Where in the data below does the word "given" appear? Copy each line that holds it.

(ENTRIES SHOWN begins)

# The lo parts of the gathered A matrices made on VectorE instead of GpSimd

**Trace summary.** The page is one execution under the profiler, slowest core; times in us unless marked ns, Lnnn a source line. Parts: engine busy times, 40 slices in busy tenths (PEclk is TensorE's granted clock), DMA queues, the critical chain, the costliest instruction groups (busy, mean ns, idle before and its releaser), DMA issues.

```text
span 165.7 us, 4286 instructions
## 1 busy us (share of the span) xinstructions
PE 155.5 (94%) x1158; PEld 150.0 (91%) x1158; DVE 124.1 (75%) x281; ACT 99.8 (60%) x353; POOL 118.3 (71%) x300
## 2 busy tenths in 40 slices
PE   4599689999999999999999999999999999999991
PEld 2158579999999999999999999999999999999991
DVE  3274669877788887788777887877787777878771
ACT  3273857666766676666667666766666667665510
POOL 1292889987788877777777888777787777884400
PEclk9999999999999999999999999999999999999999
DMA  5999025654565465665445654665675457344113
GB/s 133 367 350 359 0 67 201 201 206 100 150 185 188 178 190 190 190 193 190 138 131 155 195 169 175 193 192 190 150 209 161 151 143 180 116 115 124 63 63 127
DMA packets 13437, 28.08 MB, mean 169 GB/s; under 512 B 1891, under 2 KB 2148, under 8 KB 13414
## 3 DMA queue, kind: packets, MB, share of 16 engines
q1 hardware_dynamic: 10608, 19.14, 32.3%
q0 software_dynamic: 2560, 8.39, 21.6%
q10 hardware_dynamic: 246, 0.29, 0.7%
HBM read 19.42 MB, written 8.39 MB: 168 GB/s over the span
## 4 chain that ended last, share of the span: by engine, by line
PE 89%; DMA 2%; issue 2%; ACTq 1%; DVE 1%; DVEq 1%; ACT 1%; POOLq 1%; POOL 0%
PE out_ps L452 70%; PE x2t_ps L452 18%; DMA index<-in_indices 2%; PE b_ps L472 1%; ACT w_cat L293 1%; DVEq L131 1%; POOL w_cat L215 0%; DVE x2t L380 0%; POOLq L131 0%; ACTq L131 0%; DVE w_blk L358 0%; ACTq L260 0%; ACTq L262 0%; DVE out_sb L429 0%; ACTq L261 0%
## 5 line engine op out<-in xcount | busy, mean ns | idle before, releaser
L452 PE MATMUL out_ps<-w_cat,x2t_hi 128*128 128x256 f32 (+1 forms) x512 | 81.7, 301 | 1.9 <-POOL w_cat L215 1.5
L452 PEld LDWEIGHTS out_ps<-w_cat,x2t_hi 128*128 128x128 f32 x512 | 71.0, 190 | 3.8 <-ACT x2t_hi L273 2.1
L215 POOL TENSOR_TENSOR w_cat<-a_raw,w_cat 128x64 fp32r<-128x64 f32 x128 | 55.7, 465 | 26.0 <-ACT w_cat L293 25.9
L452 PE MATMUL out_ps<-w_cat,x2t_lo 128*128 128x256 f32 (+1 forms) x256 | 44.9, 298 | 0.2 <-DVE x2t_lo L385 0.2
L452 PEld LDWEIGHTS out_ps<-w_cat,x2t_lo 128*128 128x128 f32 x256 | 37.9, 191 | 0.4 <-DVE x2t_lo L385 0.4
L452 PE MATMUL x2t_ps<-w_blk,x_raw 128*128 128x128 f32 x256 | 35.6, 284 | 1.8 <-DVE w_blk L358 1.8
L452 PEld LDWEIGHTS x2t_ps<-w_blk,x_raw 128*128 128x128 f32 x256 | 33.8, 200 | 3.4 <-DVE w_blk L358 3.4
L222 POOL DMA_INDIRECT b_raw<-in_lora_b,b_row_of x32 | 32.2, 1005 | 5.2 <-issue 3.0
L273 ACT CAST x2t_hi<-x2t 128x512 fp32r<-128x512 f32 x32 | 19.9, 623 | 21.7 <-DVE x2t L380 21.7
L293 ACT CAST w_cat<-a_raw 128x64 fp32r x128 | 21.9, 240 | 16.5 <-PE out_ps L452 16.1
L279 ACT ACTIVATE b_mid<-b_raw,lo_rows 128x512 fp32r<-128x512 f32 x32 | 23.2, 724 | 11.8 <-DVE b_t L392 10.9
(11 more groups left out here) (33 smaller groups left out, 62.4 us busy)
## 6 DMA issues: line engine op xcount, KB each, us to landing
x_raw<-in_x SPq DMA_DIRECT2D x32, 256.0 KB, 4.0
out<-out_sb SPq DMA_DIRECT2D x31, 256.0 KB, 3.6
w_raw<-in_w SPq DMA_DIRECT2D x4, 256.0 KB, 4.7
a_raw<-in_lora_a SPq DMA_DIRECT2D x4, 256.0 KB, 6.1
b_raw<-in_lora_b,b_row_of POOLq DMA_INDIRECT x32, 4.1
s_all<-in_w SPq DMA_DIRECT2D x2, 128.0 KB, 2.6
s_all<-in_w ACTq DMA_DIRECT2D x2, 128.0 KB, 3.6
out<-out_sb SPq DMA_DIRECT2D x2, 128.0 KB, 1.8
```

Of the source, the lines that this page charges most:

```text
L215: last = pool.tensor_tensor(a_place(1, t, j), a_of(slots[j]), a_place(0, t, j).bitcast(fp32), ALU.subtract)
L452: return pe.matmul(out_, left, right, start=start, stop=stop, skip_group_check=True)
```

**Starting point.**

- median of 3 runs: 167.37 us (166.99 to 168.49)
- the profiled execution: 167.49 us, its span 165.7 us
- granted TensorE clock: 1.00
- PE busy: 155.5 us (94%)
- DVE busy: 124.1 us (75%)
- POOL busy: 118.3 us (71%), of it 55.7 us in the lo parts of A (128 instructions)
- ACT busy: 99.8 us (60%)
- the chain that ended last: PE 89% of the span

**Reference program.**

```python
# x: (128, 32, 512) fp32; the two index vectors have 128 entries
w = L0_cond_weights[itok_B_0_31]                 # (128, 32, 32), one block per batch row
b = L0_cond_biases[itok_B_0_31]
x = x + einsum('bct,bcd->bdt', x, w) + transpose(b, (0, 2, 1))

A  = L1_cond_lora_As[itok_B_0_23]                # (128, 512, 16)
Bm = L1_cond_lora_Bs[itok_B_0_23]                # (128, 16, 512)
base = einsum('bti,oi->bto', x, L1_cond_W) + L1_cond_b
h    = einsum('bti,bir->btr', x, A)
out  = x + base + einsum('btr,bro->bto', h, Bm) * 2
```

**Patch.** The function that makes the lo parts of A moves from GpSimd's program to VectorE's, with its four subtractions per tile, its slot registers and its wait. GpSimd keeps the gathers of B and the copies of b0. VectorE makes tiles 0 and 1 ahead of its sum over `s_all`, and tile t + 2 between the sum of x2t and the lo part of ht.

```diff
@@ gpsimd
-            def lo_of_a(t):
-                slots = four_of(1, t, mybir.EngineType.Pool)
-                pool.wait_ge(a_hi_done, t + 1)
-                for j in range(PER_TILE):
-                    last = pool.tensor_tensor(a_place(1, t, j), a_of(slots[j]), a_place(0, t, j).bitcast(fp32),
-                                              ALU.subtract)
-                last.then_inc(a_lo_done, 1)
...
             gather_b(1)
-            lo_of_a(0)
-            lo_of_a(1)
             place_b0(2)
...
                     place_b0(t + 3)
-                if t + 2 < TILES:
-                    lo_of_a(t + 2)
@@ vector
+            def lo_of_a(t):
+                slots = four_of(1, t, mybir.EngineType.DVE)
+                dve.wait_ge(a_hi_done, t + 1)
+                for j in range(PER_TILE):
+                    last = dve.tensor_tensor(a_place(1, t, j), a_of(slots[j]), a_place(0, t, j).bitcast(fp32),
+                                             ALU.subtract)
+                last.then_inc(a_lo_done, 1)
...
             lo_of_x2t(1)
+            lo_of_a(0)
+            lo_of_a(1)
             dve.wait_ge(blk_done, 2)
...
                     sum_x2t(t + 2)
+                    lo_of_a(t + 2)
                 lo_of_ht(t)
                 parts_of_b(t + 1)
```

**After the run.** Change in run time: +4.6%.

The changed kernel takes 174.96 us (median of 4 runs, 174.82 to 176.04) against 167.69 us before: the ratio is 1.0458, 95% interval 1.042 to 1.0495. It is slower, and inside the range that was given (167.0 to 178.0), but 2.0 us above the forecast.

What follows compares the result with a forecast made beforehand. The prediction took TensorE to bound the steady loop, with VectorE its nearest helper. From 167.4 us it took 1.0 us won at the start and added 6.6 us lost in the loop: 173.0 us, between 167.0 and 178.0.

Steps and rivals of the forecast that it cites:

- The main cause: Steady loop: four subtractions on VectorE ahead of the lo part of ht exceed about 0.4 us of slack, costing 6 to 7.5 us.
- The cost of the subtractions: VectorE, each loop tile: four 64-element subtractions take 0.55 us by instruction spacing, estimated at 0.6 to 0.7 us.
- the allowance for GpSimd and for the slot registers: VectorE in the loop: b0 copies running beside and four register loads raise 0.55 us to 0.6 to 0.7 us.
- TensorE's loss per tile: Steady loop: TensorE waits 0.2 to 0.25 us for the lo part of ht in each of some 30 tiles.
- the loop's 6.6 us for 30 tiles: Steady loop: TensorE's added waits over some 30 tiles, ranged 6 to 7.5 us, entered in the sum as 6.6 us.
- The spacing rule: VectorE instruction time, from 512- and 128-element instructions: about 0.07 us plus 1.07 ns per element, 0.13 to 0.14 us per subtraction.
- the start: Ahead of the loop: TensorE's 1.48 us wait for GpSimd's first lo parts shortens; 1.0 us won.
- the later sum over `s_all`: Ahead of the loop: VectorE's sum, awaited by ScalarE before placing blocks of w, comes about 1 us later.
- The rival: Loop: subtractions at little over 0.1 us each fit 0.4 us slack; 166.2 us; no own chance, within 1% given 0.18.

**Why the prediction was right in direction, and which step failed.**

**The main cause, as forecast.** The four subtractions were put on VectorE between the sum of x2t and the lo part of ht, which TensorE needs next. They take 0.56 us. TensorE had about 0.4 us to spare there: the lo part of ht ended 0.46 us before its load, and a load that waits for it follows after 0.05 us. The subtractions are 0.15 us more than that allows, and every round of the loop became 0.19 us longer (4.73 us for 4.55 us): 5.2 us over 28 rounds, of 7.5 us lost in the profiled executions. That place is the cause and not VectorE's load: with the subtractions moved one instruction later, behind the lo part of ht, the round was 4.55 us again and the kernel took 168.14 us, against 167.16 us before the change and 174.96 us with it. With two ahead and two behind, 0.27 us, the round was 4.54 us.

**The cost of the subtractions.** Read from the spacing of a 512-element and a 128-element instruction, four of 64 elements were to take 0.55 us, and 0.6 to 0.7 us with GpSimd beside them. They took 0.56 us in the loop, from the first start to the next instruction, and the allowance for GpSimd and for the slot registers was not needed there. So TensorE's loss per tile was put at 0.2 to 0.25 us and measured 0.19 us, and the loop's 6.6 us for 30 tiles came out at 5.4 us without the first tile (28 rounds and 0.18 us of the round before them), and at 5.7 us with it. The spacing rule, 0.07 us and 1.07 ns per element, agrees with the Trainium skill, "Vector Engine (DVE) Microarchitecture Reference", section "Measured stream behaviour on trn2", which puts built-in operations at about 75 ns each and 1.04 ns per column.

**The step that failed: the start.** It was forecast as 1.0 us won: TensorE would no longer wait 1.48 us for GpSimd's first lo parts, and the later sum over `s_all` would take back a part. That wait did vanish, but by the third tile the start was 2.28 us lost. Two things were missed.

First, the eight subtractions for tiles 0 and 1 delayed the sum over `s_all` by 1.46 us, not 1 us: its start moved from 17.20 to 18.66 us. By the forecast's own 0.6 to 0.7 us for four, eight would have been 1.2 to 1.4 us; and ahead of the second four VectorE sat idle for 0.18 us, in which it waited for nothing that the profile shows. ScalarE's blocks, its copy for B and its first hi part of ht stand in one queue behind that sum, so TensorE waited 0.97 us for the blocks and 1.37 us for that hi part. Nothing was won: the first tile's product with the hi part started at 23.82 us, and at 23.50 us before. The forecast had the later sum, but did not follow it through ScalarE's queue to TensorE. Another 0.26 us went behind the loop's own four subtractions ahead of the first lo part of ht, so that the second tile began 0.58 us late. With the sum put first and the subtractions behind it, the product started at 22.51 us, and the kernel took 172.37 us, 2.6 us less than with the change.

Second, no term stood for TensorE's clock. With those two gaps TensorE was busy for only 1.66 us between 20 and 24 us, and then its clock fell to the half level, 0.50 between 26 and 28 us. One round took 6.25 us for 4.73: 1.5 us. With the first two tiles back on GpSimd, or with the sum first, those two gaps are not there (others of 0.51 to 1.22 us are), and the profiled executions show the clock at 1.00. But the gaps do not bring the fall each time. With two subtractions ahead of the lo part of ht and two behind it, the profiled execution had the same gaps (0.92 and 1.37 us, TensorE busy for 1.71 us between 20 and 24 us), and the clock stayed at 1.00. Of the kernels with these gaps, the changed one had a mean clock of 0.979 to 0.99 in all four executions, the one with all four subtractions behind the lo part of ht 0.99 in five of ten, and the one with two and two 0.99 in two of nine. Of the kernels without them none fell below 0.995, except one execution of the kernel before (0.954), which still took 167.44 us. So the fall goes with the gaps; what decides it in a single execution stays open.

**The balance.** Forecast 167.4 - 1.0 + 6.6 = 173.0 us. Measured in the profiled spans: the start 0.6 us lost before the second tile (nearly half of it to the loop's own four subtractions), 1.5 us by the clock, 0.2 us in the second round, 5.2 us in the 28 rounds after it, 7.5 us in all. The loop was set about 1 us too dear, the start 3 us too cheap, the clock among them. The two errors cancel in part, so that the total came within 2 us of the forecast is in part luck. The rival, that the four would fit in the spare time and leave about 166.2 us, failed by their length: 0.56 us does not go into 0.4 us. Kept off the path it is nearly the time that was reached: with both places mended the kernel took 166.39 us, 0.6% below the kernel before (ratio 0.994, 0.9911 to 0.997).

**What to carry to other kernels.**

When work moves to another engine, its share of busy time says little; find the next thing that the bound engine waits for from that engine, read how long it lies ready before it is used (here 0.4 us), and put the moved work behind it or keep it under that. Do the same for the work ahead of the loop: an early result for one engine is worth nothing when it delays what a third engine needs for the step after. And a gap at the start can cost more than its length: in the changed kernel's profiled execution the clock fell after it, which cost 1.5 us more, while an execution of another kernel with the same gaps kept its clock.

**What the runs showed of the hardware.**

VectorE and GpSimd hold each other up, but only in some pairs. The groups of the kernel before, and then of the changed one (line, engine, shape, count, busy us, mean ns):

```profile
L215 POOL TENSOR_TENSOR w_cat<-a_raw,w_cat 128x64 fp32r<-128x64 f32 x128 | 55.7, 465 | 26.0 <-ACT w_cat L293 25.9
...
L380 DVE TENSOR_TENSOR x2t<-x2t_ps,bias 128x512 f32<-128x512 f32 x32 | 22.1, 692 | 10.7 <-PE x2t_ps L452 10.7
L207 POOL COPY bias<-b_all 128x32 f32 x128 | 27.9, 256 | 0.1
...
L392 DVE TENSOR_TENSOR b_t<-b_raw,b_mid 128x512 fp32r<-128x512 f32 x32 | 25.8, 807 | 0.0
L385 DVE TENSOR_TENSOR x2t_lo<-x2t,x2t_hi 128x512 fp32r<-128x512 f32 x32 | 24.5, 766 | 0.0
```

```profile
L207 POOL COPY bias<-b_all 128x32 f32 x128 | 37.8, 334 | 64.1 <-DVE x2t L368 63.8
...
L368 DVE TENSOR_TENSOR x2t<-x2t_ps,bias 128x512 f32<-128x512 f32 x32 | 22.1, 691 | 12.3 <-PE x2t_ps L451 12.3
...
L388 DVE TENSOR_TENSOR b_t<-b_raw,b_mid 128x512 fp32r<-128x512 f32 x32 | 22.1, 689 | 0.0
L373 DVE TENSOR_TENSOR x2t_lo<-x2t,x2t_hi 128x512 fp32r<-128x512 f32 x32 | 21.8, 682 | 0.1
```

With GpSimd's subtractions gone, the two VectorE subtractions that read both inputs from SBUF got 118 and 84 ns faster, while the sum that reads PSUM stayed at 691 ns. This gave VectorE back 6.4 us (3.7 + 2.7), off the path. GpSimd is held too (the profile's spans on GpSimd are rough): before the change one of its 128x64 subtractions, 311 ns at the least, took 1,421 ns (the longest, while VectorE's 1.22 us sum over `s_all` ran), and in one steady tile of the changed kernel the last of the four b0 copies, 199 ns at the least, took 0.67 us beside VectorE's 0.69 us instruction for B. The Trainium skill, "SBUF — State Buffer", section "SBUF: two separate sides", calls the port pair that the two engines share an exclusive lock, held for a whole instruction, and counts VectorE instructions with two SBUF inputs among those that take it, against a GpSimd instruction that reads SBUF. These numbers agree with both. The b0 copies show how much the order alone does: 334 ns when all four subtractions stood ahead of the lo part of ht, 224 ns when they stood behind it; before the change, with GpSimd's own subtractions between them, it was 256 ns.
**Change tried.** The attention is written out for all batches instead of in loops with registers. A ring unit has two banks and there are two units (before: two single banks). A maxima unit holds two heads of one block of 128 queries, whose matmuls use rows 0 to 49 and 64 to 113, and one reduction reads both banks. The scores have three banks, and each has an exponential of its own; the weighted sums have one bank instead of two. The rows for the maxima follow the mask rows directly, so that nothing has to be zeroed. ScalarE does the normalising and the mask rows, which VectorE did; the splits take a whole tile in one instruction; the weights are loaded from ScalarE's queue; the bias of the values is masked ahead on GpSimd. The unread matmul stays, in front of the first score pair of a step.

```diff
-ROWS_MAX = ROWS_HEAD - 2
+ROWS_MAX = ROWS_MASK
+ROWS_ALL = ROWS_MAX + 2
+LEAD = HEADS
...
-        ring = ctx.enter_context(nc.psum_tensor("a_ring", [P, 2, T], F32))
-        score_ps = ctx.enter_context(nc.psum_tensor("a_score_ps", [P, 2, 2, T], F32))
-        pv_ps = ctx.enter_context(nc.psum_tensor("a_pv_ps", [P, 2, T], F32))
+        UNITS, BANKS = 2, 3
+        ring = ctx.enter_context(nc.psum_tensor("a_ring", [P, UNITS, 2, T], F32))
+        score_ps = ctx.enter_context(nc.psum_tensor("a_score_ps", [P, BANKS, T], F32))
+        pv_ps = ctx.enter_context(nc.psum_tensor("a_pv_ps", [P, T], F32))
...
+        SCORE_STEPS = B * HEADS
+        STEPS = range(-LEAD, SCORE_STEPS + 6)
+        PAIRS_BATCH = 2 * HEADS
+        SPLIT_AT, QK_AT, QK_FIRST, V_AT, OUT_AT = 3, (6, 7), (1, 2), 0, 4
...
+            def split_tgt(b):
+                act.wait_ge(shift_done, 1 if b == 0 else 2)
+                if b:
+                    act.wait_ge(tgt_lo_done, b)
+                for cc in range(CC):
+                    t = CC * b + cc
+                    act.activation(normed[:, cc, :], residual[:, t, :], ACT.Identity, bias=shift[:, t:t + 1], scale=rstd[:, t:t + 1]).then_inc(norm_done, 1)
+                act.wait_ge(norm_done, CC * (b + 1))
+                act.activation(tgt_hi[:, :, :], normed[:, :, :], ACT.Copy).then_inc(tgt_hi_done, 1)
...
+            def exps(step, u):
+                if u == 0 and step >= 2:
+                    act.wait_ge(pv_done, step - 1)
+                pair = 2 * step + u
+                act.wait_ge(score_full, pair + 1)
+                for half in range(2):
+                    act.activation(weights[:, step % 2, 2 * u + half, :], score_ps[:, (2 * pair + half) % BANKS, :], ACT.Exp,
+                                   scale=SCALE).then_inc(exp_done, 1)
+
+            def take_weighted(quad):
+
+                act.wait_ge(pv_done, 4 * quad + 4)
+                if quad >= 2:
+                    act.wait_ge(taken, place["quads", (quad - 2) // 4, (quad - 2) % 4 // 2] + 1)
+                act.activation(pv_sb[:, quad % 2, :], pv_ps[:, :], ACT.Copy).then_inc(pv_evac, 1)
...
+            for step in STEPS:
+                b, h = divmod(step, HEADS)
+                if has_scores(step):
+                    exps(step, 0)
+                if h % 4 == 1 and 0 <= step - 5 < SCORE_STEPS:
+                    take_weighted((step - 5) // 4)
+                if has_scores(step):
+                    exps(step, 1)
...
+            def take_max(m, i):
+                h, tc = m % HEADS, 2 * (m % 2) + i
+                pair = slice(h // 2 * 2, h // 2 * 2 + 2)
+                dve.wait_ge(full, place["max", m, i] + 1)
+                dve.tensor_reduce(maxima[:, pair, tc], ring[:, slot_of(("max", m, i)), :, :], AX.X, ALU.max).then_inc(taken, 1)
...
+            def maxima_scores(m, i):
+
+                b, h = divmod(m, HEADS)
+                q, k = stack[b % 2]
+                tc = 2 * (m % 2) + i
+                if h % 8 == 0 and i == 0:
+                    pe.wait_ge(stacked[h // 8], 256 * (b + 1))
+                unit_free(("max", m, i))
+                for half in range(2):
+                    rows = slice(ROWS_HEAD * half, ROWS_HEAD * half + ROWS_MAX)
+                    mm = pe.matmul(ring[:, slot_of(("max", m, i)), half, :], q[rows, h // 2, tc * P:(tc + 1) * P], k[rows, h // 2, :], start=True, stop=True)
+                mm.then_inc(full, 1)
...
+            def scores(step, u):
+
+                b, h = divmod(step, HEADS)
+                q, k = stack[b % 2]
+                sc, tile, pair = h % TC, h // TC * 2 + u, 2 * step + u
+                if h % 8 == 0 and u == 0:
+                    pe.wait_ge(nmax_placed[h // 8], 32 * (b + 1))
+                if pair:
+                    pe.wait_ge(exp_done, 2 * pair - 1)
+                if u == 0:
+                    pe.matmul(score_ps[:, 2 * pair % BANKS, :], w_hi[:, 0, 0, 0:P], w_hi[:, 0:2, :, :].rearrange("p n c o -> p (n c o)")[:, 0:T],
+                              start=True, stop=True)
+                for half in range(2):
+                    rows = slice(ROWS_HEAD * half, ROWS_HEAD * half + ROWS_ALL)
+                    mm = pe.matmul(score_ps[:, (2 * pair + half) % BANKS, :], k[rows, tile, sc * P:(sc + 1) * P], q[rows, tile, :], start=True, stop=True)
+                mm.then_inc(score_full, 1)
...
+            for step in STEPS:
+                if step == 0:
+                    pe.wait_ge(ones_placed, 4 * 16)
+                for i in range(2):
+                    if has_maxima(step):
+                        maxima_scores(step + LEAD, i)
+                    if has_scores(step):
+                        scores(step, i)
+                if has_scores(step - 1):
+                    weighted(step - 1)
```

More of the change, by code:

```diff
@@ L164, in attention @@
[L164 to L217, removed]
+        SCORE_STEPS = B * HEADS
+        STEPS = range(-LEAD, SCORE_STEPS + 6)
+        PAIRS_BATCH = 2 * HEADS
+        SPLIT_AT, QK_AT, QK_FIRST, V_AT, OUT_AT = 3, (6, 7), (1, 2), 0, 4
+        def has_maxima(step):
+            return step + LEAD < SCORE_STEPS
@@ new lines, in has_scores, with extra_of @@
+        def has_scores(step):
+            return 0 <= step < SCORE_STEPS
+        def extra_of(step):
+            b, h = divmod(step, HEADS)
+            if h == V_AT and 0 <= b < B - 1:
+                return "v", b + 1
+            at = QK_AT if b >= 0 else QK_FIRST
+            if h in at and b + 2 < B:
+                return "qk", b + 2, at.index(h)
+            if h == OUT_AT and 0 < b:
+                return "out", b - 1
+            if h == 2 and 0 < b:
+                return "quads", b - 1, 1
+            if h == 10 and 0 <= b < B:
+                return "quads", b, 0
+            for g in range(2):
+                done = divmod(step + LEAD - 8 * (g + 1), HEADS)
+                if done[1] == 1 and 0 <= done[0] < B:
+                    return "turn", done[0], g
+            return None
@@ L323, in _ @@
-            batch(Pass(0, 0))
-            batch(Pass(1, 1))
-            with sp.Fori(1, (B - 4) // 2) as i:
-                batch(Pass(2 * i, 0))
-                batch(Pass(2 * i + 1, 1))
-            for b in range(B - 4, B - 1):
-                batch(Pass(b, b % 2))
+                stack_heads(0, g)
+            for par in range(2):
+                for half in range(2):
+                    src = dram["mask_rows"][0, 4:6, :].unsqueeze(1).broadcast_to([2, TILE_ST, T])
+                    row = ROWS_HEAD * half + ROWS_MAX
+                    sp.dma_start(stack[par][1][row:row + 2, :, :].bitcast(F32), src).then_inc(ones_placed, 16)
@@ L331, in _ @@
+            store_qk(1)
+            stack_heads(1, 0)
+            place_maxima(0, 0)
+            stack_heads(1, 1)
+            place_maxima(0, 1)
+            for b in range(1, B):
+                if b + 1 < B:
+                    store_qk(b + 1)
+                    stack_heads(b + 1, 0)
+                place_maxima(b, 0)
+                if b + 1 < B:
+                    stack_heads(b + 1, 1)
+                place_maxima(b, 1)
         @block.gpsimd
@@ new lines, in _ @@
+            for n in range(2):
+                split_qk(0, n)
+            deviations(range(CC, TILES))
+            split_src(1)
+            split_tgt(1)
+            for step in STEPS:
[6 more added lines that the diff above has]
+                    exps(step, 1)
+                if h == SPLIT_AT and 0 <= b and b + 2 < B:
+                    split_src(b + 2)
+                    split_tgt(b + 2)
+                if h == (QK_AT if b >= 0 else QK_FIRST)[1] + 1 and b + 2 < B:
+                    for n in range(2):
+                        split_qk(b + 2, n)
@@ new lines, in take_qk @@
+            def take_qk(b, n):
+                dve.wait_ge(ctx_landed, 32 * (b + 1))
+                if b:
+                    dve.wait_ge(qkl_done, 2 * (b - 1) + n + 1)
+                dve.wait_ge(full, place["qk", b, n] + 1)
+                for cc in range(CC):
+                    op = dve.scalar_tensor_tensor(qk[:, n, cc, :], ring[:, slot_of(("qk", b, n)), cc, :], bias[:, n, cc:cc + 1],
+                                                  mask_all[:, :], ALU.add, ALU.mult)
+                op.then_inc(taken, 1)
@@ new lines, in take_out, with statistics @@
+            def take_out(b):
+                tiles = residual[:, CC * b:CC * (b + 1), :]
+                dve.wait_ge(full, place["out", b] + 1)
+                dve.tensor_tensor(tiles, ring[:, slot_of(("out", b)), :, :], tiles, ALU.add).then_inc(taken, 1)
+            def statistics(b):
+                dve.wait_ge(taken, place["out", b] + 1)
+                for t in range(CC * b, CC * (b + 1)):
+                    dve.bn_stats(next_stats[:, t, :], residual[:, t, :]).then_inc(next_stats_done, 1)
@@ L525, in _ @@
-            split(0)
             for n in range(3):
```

(ENTRIES SHOWN ends)

ANSWER SECTION »
The changed kernel takes 174.96 us (median of 4 runs, 174.82 to 176.04) against 167.69 us before: the ratio is 1.0458, 95% interval 1.042 to 1.0495. It is slower, and inside the range that was given (167.0 to 178.0), but 2.0 us above the forecast.
- The rival: Loop: subtractions at little over 0.1 us each fit 0.4 us slack; 166.2 us; no own chance, within 1% given 0.18.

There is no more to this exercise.